The SAS, the Parachute Regiment and the Police decide to go on a survival weekend together to see who comes out on top. After some basic exercises the trainer tells them that their next objective is to go down into the woods and catch a rabbit, returning with it ready to skin and cook.

Night falls.

First up - the SAS. They don infrared goggles, drop to the ground and crawl into the woods in formation. Absolute silence for 5 minutes, followed by the unmistakable muffled "phut-phut" of their trademark silenced "double-tap". They emerge with a large rabbit shot cleanly between the eyes.

"Excellent!" remarks the trainer.

Next up - the Paras.

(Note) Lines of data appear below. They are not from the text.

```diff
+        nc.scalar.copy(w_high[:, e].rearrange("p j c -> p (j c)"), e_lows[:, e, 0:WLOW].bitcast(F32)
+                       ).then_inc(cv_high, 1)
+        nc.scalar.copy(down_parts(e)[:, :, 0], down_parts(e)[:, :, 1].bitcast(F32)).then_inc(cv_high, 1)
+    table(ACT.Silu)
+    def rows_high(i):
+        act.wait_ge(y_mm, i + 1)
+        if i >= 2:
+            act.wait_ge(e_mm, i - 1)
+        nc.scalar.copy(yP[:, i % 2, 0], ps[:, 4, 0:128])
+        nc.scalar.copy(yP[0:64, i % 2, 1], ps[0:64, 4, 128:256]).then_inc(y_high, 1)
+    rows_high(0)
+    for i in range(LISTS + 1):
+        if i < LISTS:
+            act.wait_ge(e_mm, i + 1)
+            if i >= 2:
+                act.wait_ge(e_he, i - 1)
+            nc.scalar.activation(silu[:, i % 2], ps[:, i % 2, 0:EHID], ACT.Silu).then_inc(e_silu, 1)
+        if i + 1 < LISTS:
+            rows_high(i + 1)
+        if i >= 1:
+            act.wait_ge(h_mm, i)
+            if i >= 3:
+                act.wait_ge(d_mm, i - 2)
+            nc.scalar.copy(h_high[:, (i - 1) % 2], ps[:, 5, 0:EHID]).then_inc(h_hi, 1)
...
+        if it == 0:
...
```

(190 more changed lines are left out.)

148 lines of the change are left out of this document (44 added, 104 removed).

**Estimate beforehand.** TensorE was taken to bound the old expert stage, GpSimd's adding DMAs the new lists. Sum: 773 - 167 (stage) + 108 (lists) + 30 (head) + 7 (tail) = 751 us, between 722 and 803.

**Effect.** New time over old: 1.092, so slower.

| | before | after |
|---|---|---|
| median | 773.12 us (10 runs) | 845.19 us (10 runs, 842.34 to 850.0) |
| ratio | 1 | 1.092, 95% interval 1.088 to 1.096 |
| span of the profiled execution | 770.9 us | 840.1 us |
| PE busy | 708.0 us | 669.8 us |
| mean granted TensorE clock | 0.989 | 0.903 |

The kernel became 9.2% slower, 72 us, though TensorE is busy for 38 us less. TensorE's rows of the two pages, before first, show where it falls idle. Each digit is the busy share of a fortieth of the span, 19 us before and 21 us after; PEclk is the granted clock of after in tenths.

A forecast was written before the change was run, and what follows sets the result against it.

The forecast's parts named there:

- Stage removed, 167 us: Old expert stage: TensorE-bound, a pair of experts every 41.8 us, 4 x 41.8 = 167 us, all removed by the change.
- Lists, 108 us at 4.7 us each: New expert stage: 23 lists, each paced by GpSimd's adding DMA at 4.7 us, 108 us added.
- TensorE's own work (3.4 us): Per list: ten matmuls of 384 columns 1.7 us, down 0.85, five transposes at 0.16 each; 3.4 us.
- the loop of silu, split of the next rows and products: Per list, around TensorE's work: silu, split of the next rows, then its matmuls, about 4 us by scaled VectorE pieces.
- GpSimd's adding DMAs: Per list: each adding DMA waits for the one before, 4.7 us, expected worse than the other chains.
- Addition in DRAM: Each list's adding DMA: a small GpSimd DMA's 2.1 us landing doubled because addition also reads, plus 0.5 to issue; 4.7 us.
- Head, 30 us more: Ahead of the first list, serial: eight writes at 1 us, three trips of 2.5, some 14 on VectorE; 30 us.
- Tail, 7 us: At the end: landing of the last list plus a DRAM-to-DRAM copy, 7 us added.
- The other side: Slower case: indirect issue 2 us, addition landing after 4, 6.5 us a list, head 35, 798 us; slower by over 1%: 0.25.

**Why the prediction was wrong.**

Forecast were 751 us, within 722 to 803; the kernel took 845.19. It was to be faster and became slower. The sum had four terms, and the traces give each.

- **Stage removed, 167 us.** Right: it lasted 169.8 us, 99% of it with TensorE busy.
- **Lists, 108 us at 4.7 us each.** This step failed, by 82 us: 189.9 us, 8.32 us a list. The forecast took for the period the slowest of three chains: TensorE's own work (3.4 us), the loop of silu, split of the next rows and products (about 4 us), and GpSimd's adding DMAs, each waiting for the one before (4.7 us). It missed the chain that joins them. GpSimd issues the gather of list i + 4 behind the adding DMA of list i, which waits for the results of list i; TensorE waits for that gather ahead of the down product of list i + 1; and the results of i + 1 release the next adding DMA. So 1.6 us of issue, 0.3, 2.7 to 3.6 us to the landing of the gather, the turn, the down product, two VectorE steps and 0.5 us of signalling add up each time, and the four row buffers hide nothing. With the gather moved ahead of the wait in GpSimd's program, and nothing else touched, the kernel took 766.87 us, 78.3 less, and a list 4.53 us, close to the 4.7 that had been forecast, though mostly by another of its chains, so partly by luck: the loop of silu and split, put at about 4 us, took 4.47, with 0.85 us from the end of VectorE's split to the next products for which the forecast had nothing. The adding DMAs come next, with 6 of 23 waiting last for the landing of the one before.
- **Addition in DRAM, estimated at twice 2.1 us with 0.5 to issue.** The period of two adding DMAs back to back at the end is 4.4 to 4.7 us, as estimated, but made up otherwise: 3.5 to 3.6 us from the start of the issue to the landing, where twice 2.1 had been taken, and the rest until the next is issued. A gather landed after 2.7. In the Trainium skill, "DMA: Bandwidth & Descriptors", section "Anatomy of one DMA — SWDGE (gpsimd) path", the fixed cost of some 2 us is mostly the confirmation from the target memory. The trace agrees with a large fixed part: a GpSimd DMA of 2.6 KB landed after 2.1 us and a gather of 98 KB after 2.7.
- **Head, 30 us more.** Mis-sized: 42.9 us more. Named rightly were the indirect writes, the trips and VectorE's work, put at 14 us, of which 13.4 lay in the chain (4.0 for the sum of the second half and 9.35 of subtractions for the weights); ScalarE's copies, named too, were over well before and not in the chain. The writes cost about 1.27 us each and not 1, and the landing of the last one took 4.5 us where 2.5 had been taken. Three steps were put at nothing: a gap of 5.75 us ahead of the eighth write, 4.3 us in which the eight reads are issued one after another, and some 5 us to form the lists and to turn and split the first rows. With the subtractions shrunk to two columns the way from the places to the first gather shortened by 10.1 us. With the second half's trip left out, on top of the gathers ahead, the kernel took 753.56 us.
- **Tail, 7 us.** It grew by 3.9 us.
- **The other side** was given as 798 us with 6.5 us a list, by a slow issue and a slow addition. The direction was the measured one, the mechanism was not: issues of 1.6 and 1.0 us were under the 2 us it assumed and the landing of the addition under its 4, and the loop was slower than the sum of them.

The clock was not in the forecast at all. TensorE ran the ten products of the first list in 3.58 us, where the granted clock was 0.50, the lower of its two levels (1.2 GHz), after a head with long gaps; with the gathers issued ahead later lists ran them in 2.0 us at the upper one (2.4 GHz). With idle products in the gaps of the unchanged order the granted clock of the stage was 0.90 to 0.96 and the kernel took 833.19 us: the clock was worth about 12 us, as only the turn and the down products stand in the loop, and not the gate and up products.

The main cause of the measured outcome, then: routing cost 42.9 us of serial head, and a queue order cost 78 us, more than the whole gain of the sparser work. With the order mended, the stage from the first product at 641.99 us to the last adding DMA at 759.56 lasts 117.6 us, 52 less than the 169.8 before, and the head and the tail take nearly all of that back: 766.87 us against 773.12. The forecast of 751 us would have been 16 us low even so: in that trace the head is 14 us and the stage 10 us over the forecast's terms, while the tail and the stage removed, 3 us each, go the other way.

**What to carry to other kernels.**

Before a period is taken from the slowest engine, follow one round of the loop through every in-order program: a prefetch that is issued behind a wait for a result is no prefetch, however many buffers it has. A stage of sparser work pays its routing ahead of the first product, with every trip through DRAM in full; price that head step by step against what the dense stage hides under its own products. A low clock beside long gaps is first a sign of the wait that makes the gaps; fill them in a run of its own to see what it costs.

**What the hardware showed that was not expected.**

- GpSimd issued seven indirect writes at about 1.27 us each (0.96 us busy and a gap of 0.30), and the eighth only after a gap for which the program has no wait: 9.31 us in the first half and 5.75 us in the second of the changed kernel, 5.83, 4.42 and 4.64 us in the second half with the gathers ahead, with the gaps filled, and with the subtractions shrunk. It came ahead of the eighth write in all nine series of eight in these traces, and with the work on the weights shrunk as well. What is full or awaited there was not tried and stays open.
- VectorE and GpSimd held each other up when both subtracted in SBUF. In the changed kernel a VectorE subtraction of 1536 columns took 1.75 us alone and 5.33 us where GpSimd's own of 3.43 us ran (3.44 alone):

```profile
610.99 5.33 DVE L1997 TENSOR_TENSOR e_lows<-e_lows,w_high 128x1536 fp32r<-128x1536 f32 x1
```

They finish their cans of lager, smear themselves with camouflage cream, fix bayonets and charge down into the woods, screaming at the top of their lungs. For the next hour the woods ring with the sound of rifle and machine-gun fire, hand grenades, mortar bombs and blood curdling war cries. Eventually they emerge, carrying the charred remains of a rabbit.

"A bit messy, but you achieved the aim; well done", says the trainer.

Lastly, in go the coppers, walking slowly, hands behind backs whistling Dixon of Dock Green. For the next few hours, the silence is only broken by the occasional crackle of a walkie-talkie "Sierra Lima Whisky Tango Fanta One, suspect headed straight for you..." etc. After what seems an eternity, they emerge escorting a squirrel in handcuffs.

"What the hell do you think you are doing?" asks the incredulous trainer, "Take this squirrel back and get me a rabbit like I asked you five hours ago!".

So back they go. Minutes pass. Minutes turn to hours. The next morning, the trainer and the other teams are awakened by the police, holding the handcuffed squirrel, now covered in bruises, one eye nearly shut.

"Are you taking the piss!!??" asks the now seriously irate trainer.

The police team leader nudges the squirrel, who squeaks:

"Alright, alright, I confess - I'm a rabbit!"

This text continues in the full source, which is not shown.